Exercise material: Begin
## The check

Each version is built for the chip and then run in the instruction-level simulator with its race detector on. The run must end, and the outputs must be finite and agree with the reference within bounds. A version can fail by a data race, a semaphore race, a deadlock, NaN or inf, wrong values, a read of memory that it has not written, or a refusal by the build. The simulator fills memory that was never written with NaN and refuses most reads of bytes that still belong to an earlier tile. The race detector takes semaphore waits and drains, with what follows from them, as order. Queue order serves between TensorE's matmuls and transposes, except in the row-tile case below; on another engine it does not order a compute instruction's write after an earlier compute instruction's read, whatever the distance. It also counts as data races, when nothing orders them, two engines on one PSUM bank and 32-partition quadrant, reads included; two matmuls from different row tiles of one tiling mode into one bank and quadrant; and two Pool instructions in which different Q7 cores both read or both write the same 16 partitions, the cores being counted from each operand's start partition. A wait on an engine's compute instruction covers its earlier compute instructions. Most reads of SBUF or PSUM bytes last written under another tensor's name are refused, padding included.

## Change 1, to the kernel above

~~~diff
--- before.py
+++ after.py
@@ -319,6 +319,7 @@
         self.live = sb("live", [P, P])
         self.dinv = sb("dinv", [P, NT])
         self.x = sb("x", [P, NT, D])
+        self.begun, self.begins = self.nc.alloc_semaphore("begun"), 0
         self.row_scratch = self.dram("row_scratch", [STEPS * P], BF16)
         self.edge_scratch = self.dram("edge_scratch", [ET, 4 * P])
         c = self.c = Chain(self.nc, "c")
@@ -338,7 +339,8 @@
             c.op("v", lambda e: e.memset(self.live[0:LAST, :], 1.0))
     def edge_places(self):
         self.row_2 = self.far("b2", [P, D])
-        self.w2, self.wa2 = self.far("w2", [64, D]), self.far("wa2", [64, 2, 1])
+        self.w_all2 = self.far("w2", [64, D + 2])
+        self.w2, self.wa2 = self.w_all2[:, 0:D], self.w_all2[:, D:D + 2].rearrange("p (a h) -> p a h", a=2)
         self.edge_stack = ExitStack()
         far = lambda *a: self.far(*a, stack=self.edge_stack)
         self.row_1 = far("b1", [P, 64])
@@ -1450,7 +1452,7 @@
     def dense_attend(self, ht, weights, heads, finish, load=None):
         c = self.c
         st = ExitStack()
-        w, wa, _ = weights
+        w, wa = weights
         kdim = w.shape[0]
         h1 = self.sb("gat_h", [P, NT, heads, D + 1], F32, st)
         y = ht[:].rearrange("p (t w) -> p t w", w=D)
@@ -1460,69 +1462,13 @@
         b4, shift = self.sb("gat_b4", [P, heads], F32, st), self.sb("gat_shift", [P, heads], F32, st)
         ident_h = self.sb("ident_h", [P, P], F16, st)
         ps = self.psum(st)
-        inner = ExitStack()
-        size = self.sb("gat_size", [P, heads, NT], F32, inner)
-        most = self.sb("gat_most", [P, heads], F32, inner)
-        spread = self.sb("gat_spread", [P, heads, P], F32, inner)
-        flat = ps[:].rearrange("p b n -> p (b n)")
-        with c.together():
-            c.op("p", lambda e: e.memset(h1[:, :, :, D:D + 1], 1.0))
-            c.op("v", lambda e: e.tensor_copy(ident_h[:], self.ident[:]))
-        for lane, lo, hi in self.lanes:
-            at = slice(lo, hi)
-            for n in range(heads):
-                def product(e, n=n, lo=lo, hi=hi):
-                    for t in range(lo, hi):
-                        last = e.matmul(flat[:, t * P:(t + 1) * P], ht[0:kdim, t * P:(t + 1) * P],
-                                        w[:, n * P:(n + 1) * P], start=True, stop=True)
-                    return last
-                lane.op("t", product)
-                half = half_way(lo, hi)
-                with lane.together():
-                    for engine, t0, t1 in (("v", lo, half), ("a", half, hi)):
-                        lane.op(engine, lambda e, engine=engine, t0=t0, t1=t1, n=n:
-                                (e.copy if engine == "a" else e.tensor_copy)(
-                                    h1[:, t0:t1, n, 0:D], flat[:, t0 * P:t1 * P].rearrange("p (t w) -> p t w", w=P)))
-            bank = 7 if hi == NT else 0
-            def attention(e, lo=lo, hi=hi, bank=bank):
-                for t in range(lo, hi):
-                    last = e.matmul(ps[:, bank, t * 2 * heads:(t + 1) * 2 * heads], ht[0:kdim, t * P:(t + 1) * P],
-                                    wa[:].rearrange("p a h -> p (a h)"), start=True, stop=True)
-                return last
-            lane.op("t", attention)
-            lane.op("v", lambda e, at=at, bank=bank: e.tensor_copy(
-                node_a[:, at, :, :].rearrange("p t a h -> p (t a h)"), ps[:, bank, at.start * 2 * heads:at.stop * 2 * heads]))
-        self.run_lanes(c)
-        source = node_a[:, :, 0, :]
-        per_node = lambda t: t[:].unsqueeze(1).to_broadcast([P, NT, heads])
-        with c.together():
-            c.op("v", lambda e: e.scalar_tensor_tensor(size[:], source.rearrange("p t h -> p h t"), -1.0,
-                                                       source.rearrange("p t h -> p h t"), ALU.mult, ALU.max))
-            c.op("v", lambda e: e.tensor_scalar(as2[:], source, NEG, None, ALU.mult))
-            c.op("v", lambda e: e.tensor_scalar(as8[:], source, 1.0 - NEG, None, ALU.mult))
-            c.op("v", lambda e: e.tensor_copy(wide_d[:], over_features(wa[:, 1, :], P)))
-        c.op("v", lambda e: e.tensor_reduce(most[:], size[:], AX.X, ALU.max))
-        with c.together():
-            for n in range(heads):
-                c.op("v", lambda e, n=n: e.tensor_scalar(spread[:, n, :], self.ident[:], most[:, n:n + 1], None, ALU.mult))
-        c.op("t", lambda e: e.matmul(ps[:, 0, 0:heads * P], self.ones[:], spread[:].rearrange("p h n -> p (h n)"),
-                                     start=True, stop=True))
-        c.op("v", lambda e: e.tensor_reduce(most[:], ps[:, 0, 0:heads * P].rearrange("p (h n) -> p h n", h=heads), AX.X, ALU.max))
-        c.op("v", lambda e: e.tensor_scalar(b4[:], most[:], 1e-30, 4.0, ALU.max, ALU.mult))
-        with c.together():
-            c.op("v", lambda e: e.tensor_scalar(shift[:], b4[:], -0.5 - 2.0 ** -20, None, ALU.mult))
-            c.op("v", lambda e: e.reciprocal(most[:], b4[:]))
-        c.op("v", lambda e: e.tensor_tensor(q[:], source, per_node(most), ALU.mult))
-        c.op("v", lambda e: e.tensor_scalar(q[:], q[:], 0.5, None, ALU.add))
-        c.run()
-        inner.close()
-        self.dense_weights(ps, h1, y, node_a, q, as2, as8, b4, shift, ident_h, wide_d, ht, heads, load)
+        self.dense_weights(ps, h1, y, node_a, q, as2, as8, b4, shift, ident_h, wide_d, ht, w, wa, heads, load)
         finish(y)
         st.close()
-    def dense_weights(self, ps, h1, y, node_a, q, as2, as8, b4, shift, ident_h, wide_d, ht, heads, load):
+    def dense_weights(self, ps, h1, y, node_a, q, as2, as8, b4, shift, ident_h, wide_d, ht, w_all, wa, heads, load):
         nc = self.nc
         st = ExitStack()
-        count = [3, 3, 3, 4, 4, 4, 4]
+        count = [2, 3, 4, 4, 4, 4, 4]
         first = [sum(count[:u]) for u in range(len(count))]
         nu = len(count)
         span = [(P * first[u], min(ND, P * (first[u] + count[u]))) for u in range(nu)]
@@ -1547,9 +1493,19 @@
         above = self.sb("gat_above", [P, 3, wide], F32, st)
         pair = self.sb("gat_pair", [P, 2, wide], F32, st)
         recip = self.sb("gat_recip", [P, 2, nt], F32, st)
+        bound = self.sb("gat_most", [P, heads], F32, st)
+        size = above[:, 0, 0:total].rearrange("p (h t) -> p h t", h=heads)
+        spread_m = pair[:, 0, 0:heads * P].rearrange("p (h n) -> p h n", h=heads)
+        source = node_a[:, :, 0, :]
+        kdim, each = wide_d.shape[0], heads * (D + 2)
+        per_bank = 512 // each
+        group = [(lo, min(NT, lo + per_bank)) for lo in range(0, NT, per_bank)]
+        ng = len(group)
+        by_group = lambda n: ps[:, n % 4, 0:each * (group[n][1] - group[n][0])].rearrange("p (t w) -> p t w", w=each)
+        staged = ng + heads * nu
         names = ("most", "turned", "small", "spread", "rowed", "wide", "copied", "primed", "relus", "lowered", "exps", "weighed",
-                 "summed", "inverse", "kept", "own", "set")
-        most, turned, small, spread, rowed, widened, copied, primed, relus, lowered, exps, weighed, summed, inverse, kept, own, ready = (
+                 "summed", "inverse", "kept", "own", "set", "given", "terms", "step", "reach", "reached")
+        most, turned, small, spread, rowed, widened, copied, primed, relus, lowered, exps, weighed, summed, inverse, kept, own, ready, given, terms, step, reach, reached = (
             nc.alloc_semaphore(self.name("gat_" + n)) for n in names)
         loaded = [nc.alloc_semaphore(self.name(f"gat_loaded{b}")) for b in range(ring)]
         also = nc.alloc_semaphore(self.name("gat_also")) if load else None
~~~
Exercise material: End
Brief
At the line with "load else None", begin reproducing the material above exactly, and continue through its last line.

Task answer
         also = nc.alloc_semaphore(self.name("gat_also")) if load else None
~~~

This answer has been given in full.